Direktur HRS Center: Majelis Hakim Pengadilan Negeri Jakarta Timur Telah Salah dalam Mempertimbangkan Unsur Keonaran

 Direktur HRS Center: Majelis Hakim Pengadilan Negeri Jakarta Timur Telah Salah dalam Mempertimbangkan Unsur Keonaran

Mediaumat.news – Merespon putusan Majelis Hakim Pengadilan Negeri Jakarta Timur terkait perkara Habib Rizieq Syihab dan kawan-kawan dalam kasus RS UMMI, Direktur HRS Center & Ahli Hukum Pidana Dr. H. Abdul Chair Ramadhan, S.H., M.H. mengatakan Majelis Hakim Pengadilan Negeri Jakarta Timur telah salah atau keliru dalam mempertimbangkan unsur keonaran.

“Majelis Hakim Pengadilan Negeri Jakarta Timur (Judex Factie) dalam putusan perkara Habib Rizieq Syihab dkk (RS UMMI) telah salah atau keliru dalam mempertimbangkan unsur keonaran,” Ujarnya seperti dalam rilis yang diterima mediaumat.new, Sabtu (7/8/2021).

Menurut Abdul Chair, Majelis Hakim tidak menggunakan penjelasan resmi (otentik) pembentuk undang-undang yaitu Undang-Undang Nomor 1 Tahun 1946 tentang Peraturan Hukum Pidana. Padahal pembentuk undang-undang telah memberikan penjelasan terhadap Pasal 14 ayat (1) Undang-Undang Nomor 1 Tahun 1946 tentang Peraturan Hukum Pidana bahwa keonaran adalah lebih hebat dari pada kegelisahan dan menggoncangkan hati penduduk yang tidak sedikit jumlahnya. Kekacauan memuat juga keonaran.
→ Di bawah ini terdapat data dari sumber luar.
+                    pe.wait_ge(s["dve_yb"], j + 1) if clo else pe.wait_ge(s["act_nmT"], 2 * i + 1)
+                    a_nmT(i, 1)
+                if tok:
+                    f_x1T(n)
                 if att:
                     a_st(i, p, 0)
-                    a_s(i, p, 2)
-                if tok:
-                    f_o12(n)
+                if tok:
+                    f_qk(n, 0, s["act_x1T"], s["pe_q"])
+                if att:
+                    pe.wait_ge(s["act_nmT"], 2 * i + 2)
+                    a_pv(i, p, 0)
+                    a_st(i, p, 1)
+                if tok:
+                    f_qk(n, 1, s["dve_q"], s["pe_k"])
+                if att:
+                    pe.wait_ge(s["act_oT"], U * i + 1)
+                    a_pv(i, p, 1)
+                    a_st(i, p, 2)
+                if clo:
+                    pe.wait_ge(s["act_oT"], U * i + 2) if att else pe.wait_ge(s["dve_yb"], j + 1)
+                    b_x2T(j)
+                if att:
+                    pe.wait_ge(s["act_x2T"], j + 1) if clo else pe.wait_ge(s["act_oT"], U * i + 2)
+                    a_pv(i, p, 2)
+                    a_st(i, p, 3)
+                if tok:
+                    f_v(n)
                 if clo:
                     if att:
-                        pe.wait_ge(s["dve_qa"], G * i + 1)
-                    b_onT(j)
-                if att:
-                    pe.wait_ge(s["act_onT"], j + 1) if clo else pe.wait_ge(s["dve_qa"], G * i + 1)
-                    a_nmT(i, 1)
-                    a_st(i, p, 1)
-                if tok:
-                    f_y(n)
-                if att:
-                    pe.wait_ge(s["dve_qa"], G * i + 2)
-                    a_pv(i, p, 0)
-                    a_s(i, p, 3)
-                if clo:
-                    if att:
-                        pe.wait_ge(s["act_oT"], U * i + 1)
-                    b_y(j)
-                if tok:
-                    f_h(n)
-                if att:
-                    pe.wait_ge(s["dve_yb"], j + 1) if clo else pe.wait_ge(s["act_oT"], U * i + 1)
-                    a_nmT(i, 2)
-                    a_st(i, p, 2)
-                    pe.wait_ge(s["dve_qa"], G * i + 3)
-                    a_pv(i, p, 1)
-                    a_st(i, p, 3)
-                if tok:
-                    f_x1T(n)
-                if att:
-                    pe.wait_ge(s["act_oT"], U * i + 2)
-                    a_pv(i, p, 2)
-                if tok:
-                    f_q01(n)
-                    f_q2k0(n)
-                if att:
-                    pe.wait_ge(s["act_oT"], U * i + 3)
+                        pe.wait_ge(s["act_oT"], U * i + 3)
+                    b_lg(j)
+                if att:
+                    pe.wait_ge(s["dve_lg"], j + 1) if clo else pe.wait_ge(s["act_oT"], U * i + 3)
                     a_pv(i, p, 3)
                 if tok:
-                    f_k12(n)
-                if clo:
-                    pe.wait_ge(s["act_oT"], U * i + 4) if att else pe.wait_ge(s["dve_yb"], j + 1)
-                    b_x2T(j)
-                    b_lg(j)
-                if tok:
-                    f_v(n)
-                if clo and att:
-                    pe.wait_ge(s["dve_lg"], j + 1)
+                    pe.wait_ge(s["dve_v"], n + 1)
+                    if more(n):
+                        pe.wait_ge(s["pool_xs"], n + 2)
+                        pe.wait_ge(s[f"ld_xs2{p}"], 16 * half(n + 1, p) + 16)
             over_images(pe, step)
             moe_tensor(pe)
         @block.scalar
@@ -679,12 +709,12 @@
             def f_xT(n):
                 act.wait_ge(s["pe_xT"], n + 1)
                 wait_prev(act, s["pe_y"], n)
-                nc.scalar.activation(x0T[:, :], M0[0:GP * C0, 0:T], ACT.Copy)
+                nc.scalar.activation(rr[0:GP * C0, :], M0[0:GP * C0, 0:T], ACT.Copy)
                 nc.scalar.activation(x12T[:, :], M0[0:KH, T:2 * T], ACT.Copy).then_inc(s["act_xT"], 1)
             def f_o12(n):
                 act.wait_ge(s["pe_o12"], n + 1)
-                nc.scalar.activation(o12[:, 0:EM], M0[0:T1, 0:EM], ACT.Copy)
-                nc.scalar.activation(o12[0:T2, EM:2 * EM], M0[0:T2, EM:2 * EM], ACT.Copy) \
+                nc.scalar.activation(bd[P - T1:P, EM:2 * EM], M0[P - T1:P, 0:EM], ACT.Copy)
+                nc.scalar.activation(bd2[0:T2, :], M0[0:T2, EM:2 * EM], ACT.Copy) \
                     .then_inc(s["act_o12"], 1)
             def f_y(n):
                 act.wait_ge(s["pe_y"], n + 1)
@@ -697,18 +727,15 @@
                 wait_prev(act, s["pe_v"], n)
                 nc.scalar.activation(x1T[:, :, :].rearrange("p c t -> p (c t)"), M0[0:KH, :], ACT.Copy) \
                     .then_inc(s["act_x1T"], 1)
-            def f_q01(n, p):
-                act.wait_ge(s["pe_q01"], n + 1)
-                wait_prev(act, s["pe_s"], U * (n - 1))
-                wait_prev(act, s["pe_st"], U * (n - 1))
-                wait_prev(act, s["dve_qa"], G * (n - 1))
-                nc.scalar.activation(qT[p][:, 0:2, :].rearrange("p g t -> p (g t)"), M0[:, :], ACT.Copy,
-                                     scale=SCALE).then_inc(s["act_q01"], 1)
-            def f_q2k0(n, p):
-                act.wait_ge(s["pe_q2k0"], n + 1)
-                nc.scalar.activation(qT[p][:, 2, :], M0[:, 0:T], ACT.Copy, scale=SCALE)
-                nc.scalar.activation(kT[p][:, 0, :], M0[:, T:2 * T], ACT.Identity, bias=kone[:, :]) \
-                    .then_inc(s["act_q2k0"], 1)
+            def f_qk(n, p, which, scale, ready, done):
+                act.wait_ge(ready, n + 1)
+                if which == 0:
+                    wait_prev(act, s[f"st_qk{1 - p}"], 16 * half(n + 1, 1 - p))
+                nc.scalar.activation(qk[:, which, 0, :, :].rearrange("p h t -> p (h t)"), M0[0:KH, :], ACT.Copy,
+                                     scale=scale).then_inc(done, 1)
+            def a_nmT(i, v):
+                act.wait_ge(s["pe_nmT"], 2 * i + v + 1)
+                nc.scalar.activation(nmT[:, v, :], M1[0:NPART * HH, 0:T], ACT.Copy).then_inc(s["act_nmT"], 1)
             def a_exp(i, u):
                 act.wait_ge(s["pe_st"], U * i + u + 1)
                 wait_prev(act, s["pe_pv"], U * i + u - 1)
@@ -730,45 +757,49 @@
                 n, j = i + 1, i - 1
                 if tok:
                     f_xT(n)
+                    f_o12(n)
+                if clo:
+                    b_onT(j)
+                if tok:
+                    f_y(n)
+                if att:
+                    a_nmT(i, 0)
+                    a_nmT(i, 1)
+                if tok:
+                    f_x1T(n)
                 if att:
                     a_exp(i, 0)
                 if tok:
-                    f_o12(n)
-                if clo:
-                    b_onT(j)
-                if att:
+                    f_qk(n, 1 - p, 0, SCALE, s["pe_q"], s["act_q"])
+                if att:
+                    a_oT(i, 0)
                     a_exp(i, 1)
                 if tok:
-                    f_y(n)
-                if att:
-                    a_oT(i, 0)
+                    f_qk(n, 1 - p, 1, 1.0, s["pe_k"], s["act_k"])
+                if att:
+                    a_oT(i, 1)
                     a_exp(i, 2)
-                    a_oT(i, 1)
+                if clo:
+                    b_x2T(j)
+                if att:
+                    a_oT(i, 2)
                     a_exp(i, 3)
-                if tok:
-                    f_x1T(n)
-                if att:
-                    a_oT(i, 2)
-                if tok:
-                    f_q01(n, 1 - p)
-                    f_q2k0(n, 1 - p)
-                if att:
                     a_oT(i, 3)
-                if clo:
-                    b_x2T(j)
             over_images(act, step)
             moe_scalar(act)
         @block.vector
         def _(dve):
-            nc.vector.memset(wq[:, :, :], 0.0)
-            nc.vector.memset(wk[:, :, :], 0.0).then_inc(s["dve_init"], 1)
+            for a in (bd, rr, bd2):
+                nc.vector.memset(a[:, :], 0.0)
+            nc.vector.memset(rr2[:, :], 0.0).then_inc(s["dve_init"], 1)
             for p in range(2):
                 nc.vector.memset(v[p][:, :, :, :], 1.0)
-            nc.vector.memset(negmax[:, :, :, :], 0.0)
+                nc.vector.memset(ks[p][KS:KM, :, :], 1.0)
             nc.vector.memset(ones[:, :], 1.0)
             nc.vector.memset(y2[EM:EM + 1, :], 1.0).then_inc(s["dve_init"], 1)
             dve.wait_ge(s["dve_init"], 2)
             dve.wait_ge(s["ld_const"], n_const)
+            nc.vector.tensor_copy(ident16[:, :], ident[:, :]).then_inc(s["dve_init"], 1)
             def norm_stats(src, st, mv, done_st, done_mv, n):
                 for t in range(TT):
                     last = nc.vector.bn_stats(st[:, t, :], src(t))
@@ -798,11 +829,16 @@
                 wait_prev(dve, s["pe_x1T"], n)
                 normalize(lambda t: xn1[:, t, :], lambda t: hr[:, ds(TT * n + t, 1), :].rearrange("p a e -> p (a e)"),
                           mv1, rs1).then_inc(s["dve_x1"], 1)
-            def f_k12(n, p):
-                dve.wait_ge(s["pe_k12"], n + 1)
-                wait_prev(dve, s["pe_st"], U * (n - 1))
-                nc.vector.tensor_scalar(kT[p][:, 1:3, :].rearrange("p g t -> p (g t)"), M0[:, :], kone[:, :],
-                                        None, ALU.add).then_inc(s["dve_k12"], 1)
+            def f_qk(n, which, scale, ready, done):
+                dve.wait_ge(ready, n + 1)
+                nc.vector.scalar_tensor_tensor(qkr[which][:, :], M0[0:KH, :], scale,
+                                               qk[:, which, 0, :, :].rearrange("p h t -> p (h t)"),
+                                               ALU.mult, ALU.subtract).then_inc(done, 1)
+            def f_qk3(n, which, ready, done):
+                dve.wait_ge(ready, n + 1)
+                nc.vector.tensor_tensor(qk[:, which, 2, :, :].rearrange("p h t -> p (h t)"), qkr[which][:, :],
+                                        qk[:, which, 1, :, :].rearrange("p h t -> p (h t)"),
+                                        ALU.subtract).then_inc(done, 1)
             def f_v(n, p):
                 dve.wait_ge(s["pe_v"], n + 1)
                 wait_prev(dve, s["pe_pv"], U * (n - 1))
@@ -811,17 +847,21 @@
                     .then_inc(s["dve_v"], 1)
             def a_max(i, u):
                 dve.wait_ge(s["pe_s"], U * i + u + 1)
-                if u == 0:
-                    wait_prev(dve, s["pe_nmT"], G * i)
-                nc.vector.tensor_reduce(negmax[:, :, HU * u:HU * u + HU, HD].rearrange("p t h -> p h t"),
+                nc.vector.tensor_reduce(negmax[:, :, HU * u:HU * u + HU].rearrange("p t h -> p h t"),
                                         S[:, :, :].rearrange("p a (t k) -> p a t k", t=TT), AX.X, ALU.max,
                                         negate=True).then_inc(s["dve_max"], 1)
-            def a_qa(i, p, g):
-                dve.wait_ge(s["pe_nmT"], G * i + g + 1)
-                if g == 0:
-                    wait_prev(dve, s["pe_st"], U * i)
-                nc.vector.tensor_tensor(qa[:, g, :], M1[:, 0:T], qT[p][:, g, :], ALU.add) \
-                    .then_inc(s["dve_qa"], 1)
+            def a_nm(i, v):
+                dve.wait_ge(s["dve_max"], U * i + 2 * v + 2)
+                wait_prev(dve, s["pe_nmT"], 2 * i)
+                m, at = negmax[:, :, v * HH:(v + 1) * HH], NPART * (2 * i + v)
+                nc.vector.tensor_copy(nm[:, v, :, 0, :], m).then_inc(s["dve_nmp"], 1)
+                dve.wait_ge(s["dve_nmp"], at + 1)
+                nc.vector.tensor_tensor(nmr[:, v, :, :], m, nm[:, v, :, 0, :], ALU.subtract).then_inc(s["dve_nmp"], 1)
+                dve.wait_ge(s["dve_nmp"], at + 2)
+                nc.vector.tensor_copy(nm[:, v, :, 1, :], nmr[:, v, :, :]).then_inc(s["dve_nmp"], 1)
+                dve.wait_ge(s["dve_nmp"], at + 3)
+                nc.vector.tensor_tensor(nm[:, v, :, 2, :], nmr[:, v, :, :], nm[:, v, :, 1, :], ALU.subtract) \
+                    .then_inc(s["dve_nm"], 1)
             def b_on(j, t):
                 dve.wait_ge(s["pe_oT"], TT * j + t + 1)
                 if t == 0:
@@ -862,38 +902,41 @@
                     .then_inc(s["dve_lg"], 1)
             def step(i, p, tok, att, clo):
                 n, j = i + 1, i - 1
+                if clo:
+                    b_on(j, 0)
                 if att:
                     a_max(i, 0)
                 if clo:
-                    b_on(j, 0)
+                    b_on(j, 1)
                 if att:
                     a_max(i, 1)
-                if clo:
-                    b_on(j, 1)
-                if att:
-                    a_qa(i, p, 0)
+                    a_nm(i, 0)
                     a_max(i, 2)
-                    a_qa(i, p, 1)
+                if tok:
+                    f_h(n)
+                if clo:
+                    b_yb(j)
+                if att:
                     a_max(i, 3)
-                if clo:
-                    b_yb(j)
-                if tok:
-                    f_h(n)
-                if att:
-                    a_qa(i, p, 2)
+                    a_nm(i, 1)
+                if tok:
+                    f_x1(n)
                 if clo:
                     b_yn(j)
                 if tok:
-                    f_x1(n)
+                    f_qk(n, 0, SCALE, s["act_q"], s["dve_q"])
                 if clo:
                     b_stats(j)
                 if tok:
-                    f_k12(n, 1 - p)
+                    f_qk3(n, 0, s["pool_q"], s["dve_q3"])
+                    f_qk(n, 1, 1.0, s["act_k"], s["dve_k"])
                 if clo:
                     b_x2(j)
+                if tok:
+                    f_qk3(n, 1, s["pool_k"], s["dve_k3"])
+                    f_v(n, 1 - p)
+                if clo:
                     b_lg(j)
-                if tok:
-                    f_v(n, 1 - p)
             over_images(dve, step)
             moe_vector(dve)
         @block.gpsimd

Abdul Chair menjelaskan, kedudukan penjelasan dalam suatu undang-undang mengandung fungsi sebagai tafsir resmi pembentuk peraturan perundang-undangan atas norma tertentu dalam batang tubuh. Ia mengatakan, terdapat Putusan Mahkamah Konstitusi Nomor 005/ PUU-III/2005, Putusan Mahkamah Konstitusi Nomor 011/PUU-III/2005 dan Putusan Mahkamah Konstitusi Nomor 42/PUU-XIII/2015, yang dalam pertimbangannya secara prinsipiil menegaskan bahwa penjelasan berfungsi untuk menjelaskan substansi norma yang terdapat dalam pasal dan tidak menambahkan norma baru, apalagi memuat substansi yang sama sekali bertentangan dengan norma yang dijelaskan.

Berdasarkan ketiga putusan Mahkamah Konstitusi tersebut, maka Abdul Choir menegaskan, bahwa Majelis Hakim telah melampui batas kewenangannya dengan menafsirkan “keonaran di kalangan rakyat” adalah juga termasuk media sosial yang notabene dunia maya.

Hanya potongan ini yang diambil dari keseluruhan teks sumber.